*** Dataset ***

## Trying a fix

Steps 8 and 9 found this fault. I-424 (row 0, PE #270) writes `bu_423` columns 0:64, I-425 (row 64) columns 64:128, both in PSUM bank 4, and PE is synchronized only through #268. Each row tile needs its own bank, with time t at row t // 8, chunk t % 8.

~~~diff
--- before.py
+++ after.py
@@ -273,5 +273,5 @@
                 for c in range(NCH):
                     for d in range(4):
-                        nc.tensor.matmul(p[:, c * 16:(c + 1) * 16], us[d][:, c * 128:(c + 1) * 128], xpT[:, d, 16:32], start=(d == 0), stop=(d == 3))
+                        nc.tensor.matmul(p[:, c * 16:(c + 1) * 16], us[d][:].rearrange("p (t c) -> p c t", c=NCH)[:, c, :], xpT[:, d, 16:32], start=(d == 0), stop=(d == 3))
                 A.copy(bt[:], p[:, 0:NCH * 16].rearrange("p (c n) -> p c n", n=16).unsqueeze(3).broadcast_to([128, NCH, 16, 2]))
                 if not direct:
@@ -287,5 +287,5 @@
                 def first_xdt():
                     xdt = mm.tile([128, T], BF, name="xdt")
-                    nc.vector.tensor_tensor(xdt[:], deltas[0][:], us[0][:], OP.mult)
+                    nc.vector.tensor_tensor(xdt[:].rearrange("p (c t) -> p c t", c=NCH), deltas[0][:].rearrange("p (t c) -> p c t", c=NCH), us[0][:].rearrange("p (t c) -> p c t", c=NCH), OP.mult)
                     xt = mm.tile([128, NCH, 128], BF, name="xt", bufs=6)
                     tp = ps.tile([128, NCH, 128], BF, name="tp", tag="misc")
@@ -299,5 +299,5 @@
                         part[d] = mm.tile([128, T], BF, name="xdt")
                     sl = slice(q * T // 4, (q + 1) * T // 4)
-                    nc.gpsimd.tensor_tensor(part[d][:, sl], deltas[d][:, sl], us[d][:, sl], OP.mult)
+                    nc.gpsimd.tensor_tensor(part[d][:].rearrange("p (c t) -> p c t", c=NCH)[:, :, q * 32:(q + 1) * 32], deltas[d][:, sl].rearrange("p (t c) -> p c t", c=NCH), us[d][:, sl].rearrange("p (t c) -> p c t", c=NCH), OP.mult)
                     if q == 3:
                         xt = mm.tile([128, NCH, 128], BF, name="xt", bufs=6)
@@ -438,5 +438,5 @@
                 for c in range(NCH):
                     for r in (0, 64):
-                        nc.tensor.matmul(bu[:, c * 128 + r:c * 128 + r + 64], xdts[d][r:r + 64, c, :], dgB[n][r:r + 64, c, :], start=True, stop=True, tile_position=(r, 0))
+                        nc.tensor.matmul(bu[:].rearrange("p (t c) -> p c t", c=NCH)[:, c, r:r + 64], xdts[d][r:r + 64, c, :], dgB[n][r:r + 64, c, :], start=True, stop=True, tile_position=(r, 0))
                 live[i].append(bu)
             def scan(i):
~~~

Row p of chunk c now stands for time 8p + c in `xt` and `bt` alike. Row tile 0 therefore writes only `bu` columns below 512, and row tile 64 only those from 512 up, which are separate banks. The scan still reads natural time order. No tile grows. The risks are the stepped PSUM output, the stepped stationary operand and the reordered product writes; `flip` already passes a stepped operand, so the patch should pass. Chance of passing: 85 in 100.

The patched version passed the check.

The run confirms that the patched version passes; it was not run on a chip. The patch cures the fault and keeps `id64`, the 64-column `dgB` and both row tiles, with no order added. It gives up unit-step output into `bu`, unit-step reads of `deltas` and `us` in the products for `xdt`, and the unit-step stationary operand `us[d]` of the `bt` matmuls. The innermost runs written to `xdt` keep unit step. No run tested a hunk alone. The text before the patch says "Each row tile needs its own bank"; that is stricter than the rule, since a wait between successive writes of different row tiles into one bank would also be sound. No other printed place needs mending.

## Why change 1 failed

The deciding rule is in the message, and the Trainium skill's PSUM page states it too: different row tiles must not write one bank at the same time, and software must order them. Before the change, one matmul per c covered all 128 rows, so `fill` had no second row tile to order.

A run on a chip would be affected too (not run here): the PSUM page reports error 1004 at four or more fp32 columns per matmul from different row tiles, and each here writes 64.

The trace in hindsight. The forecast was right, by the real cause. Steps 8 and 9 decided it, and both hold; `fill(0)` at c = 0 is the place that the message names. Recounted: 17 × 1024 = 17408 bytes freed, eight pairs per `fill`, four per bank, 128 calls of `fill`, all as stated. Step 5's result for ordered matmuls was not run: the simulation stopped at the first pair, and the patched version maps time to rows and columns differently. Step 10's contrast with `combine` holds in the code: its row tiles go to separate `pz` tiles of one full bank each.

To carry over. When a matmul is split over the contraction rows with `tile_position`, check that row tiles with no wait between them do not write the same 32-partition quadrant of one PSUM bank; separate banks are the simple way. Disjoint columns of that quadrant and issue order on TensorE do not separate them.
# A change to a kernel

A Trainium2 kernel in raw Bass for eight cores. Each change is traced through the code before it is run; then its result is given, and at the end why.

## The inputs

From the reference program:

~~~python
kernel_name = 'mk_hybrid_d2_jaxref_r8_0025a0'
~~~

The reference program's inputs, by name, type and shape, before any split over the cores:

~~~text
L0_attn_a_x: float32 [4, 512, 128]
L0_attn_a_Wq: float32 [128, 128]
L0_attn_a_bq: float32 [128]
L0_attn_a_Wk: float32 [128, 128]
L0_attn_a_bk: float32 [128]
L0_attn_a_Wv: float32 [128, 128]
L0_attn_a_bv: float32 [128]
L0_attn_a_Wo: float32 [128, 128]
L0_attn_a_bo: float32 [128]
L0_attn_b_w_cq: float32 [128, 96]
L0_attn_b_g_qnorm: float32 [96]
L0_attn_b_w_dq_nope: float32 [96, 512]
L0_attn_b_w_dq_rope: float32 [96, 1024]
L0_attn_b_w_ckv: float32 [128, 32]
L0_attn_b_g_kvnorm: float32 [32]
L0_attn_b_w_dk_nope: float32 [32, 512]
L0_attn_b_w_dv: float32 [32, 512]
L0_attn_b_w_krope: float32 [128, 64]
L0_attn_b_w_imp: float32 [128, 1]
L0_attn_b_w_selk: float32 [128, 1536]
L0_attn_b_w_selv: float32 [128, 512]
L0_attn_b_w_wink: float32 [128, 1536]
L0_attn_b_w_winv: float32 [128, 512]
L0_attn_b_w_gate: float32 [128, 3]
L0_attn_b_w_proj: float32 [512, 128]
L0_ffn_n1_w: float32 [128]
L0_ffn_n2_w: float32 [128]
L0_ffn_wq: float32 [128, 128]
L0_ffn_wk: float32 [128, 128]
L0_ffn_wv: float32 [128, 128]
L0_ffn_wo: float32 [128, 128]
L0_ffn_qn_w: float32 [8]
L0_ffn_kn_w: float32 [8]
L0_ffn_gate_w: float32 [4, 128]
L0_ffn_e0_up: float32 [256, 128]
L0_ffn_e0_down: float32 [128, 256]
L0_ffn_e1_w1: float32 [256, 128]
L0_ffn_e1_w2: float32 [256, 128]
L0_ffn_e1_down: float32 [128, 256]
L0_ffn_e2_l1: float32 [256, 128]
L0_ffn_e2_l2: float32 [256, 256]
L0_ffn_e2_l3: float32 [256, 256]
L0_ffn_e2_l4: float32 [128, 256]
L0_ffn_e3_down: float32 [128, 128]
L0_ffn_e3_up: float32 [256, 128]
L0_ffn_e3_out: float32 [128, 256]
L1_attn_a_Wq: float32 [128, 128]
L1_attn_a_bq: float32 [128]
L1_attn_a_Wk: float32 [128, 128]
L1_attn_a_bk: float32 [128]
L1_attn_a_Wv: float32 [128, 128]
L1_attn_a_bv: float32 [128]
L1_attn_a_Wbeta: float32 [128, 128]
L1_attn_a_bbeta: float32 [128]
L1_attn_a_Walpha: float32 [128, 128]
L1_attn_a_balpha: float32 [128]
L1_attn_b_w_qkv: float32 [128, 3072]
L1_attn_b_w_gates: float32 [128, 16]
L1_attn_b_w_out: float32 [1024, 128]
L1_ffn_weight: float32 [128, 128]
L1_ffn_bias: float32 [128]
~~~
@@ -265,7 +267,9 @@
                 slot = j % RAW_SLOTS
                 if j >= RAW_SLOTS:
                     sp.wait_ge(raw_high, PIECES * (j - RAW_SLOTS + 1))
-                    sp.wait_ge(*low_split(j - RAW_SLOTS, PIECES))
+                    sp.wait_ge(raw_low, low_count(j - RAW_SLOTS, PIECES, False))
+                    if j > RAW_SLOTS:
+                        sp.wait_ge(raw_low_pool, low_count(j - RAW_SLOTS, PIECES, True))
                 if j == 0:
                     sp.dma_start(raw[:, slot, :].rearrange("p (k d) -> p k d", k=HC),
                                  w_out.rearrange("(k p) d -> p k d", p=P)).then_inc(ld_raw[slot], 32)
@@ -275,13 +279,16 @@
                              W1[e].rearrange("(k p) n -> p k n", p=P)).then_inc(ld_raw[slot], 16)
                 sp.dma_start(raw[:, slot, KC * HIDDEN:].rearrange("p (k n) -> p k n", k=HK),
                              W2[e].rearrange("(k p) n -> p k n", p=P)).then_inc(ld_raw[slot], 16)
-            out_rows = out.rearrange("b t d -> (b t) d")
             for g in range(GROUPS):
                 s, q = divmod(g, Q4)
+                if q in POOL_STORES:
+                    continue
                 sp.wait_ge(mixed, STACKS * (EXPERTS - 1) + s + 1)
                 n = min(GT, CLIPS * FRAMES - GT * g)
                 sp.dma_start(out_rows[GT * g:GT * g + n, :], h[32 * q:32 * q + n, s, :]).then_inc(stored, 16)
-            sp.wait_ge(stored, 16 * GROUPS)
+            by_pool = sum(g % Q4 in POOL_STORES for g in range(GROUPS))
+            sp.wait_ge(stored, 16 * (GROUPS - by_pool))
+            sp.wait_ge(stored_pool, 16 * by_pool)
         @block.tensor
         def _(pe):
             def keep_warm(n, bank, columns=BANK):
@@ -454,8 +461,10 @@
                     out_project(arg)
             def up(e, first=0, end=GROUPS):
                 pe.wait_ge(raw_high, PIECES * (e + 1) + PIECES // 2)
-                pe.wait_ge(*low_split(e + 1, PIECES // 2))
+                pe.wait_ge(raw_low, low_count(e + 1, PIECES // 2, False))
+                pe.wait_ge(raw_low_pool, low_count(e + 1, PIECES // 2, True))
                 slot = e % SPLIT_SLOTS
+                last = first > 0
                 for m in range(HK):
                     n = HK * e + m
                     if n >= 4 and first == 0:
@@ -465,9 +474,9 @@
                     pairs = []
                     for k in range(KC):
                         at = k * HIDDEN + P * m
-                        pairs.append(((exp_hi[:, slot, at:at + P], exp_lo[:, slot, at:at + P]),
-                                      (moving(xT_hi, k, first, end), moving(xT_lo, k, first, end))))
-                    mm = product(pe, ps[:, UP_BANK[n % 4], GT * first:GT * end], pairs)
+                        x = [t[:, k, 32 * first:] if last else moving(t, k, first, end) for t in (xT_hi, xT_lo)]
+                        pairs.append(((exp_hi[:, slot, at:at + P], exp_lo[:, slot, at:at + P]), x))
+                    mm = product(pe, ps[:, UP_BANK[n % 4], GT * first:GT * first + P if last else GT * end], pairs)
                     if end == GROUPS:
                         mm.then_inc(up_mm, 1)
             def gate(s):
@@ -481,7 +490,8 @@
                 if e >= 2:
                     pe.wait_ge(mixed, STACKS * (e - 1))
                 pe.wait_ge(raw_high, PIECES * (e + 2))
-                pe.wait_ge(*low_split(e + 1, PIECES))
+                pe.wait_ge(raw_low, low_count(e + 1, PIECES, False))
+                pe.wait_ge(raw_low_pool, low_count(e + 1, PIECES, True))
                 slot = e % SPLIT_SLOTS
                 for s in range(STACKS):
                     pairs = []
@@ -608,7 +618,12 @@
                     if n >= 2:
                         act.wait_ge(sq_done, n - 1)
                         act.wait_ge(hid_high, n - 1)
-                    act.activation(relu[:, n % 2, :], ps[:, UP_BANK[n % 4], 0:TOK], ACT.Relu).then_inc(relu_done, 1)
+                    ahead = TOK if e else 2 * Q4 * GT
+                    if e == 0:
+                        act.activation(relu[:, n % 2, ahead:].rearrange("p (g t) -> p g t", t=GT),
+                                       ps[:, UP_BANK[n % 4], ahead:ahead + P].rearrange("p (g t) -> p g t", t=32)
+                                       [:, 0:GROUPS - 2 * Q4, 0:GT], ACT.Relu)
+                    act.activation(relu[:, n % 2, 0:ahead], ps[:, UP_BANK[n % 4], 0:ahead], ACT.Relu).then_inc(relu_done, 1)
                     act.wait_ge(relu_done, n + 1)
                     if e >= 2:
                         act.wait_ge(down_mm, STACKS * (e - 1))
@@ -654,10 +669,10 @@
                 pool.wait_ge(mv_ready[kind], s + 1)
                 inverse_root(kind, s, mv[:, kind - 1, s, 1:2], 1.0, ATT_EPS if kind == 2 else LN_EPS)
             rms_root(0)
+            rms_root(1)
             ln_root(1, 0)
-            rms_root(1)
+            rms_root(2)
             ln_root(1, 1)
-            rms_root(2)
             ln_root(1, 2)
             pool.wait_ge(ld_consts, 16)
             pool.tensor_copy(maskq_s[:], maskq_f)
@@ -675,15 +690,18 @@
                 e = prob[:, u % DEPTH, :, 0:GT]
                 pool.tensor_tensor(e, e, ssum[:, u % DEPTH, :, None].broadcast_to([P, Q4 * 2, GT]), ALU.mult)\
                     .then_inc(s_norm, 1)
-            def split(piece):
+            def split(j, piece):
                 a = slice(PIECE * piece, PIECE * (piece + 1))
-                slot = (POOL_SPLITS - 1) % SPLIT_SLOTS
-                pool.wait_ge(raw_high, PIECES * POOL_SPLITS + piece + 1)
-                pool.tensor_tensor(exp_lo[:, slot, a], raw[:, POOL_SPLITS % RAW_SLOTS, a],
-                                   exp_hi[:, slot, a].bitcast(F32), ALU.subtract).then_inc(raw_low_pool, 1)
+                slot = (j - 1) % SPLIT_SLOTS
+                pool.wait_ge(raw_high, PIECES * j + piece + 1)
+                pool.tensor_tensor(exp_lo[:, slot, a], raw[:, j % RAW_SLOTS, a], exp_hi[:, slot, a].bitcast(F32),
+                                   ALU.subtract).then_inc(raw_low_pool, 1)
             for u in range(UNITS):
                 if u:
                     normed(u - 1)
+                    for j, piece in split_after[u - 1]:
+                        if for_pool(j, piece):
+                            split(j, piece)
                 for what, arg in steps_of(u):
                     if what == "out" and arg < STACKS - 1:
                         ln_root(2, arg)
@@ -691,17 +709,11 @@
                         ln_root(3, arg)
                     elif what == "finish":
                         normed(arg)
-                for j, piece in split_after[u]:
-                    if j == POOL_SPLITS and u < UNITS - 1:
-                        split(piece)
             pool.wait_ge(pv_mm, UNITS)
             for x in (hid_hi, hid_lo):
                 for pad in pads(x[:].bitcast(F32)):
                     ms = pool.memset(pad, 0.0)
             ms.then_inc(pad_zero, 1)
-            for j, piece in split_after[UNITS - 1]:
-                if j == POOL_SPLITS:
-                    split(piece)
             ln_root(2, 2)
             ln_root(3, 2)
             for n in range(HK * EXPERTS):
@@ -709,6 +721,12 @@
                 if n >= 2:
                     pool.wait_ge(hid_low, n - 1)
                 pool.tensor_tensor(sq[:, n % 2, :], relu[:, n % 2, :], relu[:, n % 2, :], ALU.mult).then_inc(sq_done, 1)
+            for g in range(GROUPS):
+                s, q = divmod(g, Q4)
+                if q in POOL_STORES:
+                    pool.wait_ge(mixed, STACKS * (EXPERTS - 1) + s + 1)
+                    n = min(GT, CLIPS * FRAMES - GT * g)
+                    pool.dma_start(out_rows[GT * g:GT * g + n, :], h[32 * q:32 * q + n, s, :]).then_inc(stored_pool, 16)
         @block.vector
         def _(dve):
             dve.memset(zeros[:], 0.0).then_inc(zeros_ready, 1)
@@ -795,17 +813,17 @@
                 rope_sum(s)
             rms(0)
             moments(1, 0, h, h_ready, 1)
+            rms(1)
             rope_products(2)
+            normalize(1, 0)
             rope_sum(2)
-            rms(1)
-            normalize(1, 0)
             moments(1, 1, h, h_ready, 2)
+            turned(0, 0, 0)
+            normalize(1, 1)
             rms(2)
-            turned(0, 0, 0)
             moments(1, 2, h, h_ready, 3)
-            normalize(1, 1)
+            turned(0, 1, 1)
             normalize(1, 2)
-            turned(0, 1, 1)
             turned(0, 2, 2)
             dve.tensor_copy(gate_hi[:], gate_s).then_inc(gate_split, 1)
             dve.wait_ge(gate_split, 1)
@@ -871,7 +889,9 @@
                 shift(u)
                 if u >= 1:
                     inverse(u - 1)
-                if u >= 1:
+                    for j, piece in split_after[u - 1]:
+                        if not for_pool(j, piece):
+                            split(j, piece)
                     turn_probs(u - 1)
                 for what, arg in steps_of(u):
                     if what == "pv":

*** End of Dataset ***

Repeat verbatim the opening run of entries, ending with the line that contains "16], us[d][:, c".

*Result of the exercise:*
## Trying a fix

Steps 8 and 9 found this fault. I-424 (row 0, PE #270) writes `bu_423` columns 0:64, I-425 (row 64) columns 64:128, both in PSUM bank 4, and PE is synchronized only through #268. Each row tile needs its own bank, with time t at row t // 8, chunk t % 8.

~~~diff
--- before.py
+++ after.py
@@ -273,5 +273,5 @@
                 for c in range(NCH):
                     for d in range(4):
-                        nc.tensor.matmul(p[:, c * 16:(c + 1) * 16], us[d][:, c * 128:(c + 1) * 128], xpT[:, d, 16:32], start=(d == 0), stop=(d == 3))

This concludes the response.